Under the initiative of Federica Mogherini – and as Italy has often advocated – the EU is moving forward. We are strengthening our ability to work together at our borders, and occasionally beyond.

We want to invest together, to do research together and to develop our common capabilities, with particular thanks to the European Defence Fund, as proposed by the European Commission.

The UK will also become a third country in these areas. But because this is about the stability and security of our continent, the EU and the UK should be ready to cooperate in due course.

There should be an unconditional commitment to the security and stability of our continent, as the UK government’s paper correctly stated recently. There can be no trade off here.

We are tied to the UK through a community of values and destiny.


Ladies and gentlemen,

The dialogue we are having here today – as in all national parliaments – is essential because our future partnership with the United Kingdom, and its legal text in the form of a treaty, will have to be ratified by you, when the time comes.

Once again, the future of the Union is our priority, not Brexit.

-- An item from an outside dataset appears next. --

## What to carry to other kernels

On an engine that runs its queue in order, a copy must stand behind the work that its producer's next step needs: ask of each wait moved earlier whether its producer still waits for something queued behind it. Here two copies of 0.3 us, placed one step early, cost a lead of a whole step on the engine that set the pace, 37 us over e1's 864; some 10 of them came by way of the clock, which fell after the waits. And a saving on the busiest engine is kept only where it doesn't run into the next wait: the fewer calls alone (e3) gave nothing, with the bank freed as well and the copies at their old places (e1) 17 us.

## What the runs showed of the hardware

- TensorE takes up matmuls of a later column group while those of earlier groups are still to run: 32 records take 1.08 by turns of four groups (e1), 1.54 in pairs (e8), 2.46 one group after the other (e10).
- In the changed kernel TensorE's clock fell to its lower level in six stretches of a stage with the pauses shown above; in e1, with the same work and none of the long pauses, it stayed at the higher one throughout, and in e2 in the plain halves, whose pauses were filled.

We will advance together, without delay.

Beyond trade policy, our security and our defence, the EU is taking new initiatives in many other areas, such as research, innovation, the digital agenda, energy, the fight against climate change, and migration.

Allow me therefore to conclude by repeating the words of your President of the Council, Paolo Gentiloni, when he was commenting on the return of the European spirit and economic growth: “This is not the time to relax, but to take advantage of the momentum, to take the European project into our hands and bring it into the future.”[2]

[1] “Where the willingness is great, the difficulties cannot be great”.

[2]Non è il momento del relax, ma di approfittare di questo slancio, per prendere in mano tutti insieme questo progetto e riportarlo ancora una volta tutti in avanti”. (Etats généraux des Italiens dans les institutions européennes, 23 juin 2017)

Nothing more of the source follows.